[Items from a data source]
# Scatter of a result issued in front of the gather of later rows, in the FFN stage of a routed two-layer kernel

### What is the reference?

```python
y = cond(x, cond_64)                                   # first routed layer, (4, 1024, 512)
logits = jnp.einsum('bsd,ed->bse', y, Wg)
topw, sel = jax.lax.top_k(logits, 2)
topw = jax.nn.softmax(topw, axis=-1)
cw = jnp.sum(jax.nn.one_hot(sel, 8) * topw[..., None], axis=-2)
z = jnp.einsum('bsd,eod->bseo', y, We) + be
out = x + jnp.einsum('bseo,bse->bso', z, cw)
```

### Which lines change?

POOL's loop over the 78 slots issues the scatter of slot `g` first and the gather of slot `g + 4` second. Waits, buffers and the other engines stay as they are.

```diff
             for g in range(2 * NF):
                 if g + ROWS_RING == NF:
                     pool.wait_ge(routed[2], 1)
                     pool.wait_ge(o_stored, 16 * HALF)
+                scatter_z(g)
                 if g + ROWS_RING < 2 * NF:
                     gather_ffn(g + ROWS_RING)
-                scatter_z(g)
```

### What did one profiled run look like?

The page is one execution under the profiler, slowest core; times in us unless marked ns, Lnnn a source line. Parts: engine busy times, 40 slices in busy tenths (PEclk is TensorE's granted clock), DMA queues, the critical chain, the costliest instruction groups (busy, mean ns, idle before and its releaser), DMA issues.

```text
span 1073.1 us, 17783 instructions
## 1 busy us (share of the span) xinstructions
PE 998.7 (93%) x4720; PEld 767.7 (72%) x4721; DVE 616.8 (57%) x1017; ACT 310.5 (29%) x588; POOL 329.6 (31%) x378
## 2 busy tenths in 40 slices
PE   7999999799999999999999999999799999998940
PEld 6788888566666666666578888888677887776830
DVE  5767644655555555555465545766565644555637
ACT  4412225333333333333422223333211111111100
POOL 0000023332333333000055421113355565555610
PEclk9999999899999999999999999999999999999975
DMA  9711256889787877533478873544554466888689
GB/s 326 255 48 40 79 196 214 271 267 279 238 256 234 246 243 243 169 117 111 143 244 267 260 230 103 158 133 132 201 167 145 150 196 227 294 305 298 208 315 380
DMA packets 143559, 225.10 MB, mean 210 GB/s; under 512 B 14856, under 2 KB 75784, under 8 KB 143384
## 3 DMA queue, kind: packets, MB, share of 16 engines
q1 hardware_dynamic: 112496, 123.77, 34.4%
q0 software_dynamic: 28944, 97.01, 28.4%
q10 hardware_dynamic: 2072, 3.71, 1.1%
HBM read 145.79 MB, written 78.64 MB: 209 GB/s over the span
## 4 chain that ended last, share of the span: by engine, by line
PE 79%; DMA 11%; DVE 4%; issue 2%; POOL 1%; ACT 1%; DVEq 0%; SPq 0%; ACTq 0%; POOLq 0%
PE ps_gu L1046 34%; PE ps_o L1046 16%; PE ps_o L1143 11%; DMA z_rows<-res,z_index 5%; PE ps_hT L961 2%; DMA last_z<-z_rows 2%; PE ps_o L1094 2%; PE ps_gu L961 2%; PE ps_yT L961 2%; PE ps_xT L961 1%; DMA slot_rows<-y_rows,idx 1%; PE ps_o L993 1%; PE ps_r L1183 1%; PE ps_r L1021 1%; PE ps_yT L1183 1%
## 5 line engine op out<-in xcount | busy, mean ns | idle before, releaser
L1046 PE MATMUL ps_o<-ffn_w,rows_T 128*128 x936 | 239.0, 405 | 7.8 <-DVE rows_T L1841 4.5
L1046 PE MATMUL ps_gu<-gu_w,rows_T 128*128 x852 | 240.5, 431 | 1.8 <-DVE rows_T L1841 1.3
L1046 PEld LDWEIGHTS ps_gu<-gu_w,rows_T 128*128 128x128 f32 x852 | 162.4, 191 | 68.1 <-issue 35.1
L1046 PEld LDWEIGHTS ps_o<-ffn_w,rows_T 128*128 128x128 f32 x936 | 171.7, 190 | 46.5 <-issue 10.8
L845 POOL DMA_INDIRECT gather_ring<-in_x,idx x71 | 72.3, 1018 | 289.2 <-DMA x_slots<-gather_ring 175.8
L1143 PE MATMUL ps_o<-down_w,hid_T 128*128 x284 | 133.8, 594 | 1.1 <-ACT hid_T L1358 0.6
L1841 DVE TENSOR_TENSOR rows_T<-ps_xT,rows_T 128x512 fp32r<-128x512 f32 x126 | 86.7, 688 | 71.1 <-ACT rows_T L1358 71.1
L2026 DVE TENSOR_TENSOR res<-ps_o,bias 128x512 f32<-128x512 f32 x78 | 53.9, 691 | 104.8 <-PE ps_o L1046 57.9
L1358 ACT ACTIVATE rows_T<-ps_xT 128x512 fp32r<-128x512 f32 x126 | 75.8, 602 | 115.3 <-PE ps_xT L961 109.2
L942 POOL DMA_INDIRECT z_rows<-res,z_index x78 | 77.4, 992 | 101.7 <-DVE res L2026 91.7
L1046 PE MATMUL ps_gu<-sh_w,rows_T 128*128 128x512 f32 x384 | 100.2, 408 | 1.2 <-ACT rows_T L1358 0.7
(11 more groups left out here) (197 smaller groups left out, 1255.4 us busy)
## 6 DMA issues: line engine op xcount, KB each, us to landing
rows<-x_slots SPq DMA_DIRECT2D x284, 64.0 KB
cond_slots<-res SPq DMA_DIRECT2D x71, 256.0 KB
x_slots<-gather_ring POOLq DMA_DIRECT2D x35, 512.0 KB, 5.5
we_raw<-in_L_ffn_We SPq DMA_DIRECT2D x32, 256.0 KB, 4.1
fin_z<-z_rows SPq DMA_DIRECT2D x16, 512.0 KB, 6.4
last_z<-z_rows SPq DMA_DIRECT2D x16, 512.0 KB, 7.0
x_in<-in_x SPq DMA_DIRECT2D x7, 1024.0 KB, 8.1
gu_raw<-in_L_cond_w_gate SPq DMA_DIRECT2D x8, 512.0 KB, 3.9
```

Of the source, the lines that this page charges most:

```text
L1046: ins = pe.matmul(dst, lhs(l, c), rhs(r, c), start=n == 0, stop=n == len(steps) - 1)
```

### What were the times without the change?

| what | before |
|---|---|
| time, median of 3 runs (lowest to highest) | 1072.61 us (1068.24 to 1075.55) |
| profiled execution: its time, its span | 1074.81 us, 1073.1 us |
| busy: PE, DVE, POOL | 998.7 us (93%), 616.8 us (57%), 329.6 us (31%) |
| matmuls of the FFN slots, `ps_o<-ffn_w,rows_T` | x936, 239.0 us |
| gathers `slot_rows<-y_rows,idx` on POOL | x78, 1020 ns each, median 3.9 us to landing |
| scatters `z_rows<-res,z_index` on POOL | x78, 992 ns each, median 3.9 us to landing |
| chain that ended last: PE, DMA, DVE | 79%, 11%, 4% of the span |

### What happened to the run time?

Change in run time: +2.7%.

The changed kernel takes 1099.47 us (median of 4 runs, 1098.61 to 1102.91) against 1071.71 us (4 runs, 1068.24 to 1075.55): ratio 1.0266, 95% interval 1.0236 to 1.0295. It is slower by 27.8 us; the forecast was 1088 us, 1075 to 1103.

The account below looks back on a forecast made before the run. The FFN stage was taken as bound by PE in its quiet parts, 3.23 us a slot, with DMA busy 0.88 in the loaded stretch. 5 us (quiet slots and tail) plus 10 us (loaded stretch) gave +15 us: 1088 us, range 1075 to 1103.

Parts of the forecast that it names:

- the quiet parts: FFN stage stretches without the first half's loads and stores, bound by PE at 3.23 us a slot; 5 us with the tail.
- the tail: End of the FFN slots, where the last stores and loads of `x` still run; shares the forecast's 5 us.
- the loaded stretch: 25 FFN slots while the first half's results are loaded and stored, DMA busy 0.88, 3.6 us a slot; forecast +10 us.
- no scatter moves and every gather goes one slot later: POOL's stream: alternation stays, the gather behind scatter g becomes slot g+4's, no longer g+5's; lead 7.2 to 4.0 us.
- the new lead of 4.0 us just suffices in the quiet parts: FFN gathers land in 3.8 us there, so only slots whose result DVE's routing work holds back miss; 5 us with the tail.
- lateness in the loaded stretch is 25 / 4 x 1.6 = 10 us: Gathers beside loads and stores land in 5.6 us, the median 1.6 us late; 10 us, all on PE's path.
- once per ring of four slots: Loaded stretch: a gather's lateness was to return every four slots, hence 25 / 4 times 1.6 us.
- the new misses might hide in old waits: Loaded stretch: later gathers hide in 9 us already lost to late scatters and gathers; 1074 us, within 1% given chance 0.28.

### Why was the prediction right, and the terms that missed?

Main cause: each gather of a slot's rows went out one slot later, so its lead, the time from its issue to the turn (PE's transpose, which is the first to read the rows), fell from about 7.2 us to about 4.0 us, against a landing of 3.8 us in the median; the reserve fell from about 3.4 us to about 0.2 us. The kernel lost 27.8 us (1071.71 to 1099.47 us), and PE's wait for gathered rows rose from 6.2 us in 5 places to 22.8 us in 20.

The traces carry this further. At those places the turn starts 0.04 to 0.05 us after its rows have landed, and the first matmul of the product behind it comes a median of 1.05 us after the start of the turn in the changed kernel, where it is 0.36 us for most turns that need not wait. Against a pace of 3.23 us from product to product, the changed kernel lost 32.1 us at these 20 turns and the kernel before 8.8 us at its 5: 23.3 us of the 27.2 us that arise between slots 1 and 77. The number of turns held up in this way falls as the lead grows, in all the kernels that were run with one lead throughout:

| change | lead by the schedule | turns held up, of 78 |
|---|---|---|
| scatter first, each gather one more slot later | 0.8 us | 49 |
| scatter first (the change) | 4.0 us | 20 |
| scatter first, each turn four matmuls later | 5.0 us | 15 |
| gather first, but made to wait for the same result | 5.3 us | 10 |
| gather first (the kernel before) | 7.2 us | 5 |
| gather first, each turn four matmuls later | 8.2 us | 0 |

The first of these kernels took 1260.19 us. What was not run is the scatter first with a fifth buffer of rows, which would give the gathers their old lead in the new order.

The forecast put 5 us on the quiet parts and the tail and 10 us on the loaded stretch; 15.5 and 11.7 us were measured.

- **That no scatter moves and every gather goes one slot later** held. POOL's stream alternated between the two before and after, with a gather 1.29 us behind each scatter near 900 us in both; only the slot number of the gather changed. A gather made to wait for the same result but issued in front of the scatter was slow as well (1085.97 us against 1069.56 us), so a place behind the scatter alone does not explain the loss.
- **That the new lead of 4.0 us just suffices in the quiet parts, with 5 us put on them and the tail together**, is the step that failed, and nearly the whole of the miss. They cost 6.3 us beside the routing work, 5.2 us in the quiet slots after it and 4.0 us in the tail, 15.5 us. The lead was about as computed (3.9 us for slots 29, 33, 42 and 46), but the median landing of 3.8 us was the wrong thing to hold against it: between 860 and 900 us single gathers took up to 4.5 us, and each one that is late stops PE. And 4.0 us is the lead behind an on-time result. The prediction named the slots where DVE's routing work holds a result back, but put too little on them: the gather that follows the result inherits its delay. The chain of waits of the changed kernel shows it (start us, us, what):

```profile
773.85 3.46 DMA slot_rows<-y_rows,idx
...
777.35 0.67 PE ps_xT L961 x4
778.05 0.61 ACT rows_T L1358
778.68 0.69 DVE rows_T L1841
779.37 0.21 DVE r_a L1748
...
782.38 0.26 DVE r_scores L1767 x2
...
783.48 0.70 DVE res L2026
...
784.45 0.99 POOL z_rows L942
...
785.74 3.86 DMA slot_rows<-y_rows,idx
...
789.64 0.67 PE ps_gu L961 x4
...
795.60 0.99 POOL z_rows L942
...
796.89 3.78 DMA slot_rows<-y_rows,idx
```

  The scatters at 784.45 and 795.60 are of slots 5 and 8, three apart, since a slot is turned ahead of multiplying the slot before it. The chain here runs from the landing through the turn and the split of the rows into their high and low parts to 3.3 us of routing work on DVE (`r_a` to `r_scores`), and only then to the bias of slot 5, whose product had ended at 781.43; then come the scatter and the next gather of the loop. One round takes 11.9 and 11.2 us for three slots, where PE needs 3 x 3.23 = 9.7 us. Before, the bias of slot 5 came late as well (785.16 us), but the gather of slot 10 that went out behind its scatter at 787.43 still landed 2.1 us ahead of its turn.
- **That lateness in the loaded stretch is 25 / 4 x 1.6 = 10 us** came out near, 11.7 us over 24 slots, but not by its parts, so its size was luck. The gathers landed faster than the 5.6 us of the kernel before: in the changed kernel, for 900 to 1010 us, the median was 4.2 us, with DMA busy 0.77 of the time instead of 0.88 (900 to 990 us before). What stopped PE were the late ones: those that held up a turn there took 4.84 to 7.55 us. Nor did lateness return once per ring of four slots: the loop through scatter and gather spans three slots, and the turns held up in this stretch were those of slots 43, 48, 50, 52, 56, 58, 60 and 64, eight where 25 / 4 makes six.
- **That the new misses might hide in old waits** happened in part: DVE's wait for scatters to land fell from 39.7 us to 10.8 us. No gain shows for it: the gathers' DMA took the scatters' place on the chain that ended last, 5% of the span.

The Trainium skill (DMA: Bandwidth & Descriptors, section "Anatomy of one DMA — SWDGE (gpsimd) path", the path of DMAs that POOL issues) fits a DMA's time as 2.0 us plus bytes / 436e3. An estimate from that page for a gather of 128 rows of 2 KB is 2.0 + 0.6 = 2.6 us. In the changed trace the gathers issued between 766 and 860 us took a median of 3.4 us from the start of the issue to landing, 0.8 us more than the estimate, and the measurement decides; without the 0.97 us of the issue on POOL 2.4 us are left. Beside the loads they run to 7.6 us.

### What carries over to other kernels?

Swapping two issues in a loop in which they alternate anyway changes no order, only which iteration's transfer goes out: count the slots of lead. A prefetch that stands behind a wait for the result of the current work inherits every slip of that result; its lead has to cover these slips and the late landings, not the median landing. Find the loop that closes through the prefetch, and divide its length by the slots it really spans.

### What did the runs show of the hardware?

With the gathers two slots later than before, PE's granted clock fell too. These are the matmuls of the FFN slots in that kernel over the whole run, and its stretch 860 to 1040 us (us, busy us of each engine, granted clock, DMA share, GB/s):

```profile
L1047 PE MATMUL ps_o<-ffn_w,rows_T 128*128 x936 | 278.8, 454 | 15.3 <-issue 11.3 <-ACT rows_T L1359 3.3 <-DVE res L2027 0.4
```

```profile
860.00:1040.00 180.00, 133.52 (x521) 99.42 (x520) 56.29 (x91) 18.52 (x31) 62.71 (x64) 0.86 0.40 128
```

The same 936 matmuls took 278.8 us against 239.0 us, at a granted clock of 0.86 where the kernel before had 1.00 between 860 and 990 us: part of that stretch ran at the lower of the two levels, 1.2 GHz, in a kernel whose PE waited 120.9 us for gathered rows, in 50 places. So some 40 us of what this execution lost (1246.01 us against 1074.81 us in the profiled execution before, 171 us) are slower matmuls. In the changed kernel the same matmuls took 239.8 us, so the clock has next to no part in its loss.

WORK REQUEST ->
From the records above, copy out the line with "### What happened to the run time?", the line with "- the new misses", and every line between them, word for word.

ANSWER TO THE EXERCISE ->
### What happened to the run time?

Change in run time: +2.7%.

The changed kernel takes 1099.47 us (median of 4 runs, 1098.61 to 1102.91) against 1071.71 us (4 runs, 1068.24 to 1075.55): ratio 1.0266, 95% interval 1.0236 to 1.0295. It is slower by 27.8 us; the forecast was 1088 us, 1075 to 1103.

The account below looks back on a forecast made before the run. The FFN stage was taken as bound by PE in its quiet parts, 3.23 us a slot, with DMA busy 0.88 in the loaded stretch. 5 us (quiet slots and tail) plus 10 us (loaded stretch) gave +15 us: 1088 us, range 1075 to 1103.

Parts of the forecast that it names:

- the quiet parts: FFN stage stretches without the first half's loads and stores, bound by PE at 3.23 us a slot; 5 us with the tail.
- the tail: End of the FFN slots, where the last stores and loads of `x` still run; shares the forecast's 5 us.
- the loaded stretch: 25 FFN slots while the first half's results are loaded and stored, DMA busy 0.88, 3.6 us a slot; forecast +10 us.
- no scatter moves and every gather goes one slot later: POOL's stream: alternation stays, the gather behind scatter g becomes slot g+4's, no longer g+5's; lead 7.2 to 4.0 us.
- the new lead of 4.0 us just suffices in the quiet parts: FFN gathers land in 3.8 us there, so only slots whose result DVE's routing work holds back miss; 5 us with the tail.
- lateness in the loaded stretch is 25 / 4 x 1.6 = 10 us: Gathers beside loads and stores land in 5.6 us, the median 1.6 us late; 10 us, all on PE's path.
- once per ring of four slots: Loaded stretch: a gather's lateness was to return every four slots, hence 25 / 4 times 1.6 us.
- the new misses might hide in old waits: Loaded stretch: later gathers hide in 9 us already lost to late scatters and gathers; 1074 us, within 1% given chance 0.28.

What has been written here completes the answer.